Henry II, king of England: Restoration of Royal Authority

Restoration of Royal Authority

Henry's vast Continental domains (he ruled about half the area of present-day France) were to occupy him for much of his reign, but his first objective was to restore order and royal authority to an England ravaged by civil war. He did this (by razing unlicensed castles, reclaiming royal castles and alienated crown lands, and appointing capable crown officials) so effectively that the country was free of major disorder until 1173.

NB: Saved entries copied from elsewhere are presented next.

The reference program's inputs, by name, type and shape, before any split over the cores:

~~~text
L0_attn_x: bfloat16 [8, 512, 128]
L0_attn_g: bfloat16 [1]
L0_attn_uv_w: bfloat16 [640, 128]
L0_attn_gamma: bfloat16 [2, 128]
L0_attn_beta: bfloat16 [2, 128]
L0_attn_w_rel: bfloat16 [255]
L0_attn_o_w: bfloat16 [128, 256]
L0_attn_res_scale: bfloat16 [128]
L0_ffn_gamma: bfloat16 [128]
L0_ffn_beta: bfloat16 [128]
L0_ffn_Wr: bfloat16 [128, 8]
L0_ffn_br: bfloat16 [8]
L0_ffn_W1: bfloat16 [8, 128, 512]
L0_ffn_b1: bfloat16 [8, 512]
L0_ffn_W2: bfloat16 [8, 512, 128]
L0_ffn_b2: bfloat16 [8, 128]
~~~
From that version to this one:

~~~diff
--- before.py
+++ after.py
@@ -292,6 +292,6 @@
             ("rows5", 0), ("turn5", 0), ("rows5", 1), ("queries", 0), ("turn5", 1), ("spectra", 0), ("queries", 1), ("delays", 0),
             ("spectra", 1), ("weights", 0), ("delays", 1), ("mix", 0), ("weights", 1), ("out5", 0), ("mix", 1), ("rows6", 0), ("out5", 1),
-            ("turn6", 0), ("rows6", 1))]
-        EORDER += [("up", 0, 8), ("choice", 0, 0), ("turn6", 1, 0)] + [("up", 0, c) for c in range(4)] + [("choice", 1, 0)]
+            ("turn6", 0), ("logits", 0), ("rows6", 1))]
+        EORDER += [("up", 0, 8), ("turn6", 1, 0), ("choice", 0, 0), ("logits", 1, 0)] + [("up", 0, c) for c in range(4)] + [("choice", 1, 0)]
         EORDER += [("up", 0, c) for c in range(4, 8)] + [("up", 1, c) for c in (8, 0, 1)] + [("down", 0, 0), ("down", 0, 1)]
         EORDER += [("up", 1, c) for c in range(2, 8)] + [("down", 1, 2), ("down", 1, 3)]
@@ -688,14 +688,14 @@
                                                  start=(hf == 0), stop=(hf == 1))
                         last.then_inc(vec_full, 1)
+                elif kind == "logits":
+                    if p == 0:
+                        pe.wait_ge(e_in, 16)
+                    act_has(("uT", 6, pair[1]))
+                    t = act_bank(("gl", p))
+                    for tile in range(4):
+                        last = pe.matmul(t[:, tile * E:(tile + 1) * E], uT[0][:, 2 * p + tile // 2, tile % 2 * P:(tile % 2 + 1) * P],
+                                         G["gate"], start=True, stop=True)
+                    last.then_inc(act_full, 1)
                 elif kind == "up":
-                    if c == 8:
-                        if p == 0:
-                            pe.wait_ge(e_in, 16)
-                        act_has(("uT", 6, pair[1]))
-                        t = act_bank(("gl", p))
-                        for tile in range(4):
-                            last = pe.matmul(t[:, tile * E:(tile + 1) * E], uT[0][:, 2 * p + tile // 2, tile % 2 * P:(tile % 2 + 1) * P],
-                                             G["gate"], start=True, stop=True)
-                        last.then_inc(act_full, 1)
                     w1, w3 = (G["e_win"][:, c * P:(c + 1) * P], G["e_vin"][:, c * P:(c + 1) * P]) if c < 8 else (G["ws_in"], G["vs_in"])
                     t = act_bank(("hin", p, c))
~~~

Henry's desire to restore royal authority to the level of that in Henry I's reign brought him into conflict with Thomas à Becket, whom he had made (1162) archbishop of Canterbury. The quarrel, which focused largely on the jurisdiction of the church courts, came to a head when Henry issued (1164) the Constitutions of Clarendon, defining the relationship between church and state, and it ended (1170) in Becket's murder, for which Henry was indirectly responsible. The crime aroused such indignation that Henry had to make his peace with the papacy in the Compromise of Avranches (1172). But, though he made some concessions, most clauses of the Constitutions remained in force.

Henry's most significant achievement lay in his development of the structure of royal justice. With the aid of such competent jurists as Ranulf de Glanvill, he clearly established the superiority of the royal courts over private, feudal jurisdictions. His justices toured the country, administering a strengthened criminal law and a revised land law, based on the doctrine of seisin (possession). Procedural advances included the greatly extended use of writs and juries.

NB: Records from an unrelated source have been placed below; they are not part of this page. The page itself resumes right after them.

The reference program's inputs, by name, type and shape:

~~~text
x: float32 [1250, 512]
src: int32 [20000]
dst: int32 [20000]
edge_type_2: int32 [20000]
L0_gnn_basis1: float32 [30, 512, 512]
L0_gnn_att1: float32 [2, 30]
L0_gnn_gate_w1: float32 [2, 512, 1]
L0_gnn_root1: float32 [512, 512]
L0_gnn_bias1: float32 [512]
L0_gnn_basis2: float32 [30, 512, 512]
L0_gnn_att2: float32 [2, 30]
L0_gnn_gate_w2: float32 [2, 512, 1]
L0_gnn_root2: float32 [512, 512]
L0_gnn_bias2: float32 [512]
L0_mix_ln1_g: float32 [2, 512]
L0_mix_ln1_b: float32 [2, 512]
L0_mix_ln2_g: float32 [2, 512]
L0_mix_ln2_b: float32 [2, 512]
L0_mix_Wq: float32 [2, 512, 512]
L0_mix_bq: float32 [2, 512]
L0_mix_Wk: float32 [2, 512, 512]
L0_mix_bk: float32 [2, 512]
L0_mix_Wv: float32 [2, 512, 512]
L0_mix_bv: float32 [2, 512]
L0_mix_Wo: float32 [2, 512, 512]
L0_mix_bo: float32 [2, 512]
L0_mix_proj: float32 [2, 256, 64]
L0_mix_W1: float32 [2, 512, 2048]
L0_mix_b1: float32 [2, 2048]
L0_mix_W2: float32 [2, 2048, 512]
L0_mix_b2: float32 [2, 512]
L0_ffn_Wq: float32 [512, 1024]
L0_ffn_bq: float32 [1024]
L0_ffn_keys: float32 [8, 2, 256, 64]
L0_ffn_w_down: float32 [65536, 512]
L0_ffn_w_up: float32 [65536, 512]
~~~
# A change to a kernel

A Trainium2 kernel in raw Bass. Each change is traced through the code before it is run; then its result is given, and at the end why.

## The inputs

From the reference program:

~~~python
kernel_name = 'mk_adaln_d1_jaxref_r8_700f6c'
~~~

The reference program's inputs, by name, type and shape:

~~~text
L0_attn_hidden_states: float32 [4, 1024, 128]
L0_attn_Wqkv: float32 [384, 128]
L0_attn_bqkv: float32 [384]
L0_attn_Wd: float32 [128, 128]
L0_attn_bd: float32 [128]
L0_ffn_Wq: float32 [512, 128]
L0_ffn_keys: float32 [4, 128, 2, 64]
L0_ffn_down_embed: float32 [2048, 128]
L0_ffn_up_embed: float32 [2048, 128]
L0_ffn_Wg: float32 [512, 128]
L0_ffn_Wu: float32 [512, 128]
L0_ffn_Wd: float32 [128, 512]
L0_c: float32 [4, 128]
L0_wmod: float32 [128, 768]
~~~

While these developments were taking place, Henry was also engaged in consolidating his possessions. He recovered (1157) the northern counties of England from Scotland and undertook (1171–72) an expedition to Ireland, where he temporarily consolidated the conquests already made by Richard de Clare, 2d earl of Pembroke. He was less successful in his attempts (1157 and 1165) to extend his authority in Wales. Henry also expanded his holdings in France, acquiring Vexin, Brittany, and Toulouse.